[Start of section]
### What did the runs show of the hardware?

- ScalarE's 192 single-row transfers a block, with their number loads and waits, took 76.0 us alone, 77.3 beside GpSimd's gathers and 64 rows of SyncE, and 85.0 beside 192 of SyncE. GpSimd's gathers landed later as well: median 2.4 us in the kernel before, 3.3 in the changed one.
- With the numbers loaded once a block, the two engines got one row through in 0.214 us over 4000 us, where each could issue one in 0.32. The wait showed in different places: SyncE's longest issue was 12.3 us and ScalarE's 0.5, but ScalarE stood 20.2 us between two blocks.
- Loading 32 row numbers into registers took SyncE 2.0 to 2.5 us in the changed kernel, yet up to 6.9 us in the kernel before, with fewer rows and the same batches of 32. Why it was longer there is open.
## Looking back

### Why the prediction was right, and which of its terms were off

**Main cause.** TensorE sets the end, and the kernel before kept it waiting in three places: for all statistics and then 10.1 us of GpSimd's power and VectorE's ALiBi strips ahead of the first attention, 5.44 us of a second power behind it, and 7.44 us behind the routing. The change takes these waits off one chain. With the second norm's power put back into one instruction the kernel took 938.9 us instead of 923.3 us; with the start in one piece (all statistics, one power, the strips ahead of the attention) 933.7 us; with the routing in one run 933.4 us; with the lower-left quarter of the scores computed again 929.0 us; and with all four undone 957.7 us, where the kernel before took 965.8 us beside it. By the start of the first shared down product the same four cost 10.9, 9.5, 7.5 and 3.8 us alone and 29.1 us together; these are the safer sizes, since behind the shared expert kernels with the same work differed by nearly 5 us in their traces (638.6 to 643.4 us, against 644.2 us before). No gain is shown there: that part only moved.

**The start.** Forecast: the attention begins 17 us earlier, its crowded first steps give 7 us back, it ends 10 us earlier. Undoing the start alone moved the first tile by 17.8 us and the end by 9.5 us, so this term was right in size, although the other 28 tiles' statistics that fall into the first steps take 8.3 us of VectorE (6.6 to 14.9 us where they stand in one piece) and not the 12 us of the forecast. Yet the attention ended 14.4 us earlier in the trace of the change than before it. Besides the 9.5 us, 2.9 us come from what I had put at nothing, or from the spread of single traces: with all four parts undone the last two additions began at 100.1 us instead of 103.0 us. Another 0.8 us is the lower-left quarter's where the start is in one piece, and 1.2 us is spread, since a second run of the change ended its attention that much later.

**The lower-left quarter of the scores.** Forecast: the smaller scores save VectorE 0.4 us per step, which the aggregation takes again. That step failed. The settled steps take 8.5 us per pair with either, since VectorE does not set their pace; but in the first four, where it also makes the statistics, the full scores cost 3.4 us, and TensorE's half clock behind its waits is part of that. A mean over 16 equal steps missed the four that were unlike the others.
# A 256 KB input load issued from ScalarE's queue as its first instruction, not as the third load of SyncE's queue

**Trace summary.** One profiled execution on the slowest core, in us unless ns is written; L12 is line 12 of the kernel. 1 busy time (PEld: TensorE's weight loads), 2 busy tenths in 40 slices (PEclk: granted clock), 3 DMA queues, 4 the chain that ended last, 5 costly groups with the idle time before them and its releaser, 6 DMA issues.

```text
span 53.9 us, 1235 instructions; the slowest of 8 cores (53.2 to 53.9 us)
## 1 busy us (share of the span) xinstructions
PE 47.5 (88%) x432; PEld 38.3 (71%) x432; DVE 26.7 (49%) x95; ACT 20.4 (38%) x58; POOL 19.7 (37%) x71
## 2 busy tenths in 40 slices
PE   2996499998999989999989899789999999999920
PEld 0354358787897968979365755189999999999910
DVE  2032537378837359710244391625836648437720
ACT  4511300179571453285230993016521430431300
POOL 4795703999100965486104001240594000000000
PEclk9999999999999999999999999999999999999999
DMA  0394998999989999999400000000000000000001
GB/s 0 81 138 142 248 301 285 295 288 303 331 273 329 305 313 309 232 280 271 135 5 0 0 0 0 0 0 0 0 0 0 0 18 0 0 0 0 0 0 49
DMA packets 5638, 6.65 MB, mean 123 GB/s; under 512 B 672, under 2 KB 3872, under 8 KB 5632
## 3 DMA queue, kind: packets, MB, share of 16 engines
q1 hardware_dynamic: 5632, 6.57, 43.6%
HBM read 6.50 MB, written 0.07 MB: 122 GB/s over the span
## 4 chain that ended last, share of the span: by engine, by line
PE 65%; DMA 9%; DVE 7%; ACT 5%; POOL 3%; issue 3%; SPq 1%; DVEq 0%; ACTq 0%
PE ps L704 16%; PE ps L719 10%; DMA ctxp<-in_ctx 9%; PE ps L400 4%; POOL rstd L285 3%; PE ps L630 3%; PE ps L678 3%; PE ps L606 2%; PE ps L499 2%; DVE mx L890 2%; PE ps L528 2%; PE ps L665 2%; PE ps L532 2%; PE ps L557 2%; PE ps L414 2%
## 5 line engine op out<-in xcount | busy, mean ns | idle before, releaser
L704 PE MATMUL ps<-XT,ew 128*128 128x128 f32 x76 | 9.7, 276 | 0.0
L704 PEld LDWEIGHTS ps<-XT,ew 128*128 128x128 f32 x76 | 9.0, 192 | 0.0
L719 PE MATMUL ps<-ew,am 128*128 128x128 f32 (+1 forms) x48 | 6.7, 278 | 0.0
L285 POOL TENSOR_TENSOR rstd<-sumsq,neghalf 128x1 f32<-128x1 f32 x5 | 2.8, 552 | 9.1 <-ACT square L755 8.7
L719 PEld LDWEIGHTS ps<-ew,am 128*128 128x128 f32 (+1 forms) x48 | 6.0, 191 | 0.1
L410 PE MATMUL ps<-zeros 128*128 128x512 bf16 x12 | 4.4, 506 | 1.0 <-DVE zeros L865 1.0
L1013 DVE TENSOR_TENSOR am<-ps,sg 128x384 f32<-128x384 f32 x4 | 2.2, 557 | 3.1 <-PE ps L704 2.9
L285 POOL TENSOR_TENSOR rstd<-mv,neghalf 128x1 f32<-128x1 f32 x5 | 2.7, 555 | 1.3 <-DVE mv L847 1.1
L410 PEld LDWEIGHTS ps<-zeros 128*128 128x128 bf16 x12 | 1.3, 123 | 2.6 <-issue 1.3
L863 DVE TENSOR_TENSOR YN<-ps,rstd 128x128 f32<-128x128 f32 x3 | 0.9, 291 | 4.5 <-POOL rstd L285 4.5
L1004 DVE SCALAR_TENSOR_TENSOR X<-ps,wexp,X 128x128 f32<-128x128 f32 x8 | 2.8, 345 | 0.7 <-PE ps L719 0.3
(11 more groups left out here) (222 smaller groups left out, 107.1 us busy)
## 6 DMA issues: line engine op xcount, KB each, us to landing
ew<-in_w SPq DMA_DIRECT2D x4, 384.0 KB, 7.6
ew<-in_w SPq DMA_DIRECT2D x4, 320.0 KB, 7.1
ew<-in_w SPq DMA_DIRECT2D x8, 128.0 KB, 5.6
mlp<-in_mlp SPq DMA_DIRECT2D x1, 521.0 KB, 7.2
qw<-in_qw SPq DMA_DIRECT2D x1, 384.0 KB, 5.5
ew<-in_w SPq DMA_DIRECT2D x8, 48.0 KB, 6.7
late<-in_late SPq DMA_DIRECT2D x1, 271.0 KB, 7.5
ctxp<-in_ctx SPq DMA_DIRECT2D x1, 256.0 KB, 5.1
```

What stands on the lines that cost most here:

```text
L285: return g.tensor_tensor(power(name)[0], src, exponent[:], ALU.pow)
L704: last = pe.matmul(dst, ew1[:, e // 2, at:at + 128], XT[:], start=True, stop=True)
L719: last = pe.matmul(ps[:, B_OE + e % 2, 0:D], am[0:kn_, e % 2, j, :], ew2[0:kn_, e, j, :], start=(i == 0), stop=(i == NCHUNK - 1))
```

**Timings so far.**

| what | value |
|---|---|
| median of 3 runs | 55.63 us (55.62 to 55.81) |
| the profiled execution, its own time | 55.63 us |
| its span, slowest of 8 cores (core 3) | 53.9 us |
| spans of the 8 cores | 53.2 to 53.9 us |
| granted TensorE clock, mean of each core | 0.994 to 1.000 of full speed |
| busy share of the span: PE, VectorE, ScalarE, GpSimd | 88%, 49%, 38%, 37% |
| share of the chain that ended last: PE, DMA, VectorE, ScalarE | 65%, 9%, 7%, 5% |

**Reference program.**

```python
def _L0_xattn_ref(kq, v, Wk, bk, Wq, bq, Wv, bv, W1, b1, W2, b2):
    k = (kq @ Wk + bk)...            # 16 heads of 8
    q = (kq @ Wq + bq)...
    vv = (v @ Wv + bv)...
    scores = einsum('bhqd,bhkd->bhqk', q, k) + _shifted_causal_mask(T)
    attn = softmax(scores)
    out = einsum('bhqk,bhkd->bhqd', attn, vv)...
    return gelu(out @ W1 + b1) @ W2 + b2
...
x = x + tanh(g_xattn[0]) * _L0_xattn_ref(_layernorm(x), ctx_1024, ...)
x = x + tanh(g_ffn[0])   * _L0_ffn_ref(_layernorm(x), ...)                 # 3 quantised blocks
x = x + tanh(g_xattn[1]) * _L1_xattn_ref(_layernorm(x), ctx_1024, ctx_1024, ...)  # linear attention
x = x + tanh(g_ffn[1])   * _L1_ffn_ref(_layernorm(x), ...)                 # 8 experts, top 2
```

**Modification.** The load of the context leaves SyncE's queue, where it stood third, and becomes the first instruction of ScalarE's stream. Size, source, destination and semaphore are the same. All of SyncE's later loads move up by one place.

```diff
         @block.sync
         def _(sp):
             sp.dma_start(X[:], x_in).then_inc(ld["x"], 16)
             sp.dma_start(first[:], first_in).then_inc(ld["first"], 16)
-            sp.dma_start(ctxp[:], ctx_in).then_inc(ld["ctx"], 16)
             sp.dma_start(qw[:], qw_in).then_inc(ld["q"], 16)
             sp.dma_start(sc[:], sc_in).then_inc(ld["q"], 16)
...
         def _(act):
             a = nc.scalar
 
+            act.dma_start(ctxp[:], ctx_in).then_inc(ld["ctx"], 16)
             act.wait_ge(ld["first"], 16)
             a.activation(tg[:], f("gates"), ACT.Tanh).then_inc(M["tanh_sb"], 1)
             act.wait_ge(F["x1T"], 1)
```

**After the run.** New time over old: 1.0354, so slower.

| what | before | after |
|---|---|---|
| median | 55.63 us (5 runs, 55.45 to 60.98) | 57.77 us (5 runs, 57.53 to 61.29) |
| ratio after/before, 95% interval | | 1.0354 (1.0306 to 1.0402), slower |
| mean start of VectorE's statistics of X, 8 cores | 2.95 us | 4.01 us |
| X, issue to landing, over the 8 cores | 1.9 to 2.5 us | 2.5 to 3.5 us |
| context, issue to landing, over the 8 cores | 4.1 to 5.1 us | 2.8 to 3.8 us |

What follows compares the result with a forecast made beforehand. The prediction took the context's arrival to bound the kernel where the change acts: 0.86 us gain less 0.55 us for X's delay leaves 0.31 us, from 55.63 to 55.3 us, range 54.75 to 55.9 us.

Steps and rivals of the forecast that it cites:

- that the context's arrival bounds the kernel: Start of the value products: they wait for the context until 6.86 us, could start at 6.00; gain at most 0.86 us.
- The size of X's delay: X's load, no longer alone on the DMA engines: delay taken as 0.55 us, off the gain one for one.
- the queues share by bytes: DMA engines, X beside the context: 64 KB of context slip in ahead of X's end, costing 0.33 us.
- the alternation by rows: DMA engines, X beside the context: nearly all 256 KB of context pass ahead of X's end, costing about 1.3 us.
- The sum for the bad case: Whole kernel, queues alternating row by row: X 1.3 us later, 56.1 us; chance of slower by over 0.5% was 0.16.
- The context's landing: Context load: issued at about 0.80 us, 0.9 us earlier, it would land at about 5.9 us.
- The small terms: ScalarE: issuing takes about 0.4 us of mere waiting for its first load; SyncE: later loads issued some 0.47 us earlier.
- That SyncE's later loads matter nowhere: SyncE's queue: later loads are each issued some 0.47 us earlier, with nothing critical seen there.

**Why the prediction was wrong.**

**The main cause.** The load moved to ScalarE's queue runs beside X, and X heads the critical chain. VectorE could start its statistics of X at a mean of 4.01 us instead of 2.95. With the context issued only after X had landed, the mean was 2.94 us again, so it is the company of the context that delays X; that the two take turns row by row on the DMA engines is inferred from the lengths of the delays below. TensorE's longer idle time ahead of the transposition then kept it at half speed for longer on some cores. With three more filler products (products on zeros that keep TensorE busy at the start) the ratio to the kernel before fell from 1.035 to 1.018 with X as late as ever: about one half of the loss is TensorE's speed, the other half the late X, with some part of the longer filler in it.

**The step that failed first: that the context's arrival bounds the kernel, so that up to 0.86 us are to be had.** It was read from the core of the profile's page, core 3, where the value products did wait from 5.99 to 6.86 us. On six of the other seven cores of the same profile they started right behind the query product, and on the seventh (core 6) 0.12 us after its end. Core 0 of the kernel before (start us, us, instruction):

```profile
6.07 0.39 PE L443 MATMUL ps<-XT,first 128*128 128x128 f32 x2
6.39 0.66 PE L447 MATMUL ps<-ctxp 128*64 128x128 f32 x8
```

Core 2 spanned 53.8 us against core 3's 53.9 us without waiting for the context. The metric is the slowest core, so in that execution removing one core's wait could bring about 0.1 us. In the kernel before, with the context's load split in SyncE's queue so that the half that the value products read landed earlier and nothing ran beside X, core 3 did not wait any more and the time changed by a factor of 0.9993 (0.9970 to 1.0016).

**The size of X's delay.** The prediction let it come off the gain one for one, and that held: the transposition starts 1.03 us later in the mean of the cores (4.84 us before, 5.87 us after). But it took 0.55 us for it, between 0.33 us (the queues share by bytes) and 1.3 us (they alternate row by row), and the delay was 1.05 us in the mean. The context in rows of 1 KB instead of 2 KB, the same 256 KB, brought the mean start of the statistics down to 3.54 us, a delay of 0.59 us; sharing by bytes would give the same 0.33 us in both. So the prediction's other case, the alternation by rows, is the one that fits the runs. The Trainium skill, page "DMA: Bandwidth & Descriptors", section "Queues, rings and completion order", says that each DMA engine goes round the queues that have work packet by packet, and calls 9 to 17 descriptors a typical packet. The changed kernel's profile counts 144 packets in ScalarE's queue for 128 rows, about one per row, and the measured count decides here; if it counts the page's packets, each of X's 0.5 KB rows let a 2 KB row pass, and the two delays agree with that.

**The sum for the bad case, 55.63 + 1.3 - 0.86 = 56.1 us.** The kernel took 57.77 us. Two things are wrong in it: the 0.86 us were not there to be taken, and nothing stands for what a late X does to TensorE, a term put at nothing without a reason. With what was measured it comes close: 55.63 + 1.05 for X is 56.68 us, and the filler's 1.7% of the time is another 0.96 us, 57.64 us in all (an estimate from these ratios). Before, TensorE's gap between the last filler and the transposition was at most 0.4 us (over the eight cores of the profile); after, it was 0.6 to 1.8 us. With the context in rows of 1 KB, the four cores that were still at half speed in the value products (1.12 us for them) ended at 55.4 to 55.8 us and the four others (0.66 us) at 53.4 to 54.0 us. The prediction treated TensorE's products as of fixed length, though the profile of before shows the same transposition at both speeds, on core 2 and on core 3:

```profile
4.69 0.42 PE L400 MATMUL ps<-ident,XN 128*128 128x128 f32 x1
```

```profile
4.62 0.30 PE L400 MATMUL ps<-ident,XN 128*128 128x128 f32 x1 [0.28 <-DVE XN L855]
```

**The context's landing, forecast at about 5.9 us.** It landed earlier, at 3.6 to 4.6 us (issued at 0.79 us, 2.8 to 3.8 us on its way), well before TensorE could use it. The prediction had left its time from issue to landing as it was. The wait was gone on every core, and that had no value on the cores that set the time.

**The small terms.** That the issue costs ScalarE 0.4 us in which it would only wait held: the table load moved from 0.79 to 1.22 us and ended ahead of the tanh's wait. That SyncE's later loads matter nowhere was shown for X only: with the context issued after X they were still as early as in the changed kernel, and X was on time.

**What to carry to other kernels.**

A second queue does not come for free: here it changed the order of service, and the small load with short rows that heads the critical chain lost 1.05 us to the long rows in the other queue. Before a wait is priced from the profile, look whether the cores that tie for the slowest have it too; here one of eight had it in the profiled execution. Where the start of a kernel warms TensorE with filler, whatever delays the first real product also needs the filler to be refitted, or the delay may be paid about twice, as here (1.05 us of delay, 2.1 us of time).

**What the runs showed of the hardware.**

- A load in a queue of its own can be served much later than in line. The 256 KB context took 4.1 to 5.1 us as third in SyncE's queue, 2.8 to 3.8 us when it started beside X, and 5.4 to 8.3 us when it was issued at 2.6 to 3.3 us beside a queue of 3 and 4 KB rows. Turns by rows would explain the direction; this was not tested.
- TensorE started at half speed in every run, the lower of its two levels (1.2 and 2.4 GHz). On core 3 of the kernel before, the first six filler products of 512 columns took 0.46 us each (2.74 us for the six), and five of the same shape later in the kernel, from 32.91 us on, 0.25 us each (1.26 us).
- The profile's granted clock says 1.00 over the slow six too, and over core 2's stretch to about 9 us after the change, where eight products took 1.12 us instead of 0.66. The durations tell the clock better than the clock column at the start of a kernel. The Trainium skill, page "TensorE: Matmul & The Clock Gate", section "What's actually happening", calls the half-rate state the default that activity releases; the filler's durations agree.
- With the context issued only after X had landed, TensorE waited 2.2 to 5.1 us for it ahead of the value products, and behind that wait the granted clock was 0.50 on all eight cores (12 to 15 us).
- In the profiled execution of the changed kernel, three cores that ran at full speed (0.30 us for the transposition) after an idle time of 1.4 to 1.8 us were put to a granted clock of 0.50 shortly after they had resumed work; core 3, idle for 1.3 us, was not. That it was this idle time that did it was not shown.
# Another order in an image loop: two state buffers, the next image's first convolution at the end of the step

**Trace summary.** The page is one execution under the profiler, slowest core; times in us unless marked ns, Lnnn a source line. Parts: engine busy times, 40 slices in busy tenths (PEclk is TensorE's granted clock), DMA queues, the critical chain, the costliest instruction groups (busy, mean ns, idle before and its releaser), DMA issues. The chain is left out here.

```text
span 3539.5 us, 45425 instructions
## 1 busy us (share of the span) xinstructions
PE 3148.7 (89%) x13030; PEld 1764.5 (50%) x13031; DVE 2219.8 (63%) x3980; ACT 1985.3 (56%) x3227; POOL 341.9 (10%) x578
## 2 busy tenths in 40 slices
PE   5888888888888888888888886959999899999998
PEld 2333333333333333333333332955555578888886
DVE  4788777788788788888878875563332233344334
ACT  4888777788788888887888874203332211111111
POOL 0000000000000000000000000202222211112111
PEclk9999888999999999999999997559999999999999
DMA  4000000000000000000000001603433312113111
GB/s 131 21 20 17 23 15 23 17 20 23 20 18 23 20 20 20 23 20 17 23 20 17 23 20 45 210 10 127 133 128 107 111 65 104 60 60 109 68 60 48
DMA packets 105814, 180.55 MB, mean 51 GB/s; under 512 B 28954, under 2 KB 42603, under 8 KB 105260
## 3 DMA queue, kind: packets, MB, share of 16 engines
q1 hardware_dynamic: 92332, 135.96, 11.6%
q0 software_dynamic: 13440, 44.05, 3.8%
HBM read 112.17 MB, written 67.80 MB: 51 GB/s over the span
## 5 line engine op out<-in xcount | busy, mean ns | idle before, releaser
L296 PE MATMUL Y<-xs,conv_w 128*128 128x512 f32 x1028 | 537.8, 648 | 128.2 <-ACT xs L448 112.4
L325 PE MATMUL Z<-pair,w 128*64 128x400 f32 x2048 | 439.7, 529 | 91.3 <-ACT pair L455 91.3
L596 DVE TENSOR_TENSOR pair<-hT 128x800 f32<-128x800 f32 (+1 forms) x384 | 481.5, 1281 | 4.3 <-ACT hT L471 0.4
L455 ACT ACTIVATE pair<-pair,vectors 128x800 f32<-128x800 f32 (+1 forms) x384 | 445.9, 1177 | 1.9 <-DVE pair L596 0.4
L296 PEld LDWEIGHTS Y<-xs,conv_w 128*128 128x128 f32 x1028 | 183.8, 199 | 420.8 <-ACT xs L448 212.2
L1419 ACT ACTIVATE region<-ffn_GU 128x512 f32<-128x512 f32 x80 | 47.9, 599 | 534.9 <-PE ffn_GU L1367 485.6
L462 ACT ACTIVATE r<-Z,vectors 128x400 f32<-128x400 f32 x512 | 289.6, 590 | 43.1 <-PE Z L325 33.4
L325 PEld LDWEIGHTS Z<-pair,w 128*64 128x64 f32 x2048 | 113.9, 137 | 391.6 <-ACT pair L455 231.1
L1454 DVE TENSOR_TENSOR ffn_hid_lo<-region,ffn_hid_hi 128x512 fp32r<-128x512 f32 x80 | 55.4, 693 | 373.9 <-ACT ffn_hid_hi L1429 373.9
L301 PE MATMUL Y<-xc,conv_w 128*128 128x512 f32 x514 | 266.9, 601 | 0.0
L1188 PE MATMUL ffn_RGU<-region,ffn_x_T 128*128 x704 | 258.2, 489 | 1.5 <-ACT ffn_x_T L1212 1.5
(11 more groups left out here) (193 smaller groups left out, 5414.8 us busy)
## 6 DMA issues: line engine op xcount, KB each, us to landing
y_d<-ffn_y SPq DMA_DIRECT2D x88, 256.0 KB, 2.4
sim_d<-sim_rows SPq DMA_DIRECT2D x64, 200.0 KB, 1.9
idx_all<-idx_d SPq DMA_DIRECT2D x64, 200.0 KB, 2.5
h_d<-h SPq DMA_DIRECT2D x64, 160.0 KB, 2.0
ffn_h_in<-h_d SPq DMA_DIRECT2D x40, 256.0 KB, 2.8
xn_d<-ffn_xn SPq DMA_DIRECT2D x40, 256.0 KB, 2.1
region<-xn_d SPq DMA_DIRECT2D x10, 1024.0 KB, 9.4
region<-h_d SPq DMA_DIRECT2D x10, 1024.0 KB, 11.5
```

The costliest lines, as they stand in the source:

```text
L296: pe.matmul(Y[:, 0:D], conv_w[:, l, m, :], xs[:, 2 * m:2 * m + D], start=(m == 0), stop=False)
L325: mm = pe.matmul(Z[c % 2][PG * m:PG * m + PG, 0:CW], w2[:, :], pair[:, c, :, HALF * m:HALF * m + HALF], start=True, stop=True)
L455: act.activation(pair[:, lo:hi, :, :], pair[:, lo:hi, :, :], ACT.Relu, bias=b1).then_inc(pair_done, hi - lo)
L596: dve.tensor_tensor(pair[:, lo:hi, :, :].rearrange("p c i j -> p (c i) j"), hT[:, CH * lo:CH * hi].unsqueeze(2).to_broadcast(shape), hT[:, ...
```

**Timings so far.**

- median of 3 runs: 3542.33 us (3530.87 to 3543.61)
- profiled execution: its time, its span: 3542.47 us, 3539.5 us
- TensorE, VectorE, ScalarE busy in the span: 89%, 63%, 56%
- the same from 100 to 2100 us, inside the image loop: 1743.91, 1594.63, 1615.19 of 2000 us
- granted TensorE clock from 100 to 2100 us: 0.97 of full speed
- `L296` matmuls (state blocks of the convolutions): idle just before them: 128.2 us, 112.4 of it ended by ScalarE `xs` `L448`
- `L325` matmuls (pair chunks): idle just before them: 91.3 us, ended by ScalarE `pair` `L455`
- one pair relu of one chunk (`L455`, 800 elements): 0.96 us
[End of section]
Exercise instructions: Only the lines from the start of the material through the line containing "### Why the" belong in the answer, each copied exactly.

Solution to this task:
### What did the runs show of the hardware?

- ScalarE's 192 single-row transfers a block, with their number loads and waits, took 76.0 us alone, 77.3 beside GpSimd's gathers and 64 rows of SyncE, and 85.0 beside 192 of SyncE. GpSimd's gathers landed later as well: median 2.4 us in the kernel before, 3.3 in the changed one.
- With the numbers loaded once a block, the two engines got one row through in 0.214 us over 4000 us, where each could issue one in 0.32. The wait showed in different places: SyncE's longest issue was 12.3 us and ScalarE's 0.5, but ScalarE stood 20.2 us between two blocks.
- Loading 32 row numbers into registers took SyncE 2.0 to 2.5 us in the changed kernel, yet up to 6.9 us in the kernel before, with fewer rows and the same batches of 32. Why it was longer there is open.
## Looking back

### Why the prediction was right, and which of its terms were off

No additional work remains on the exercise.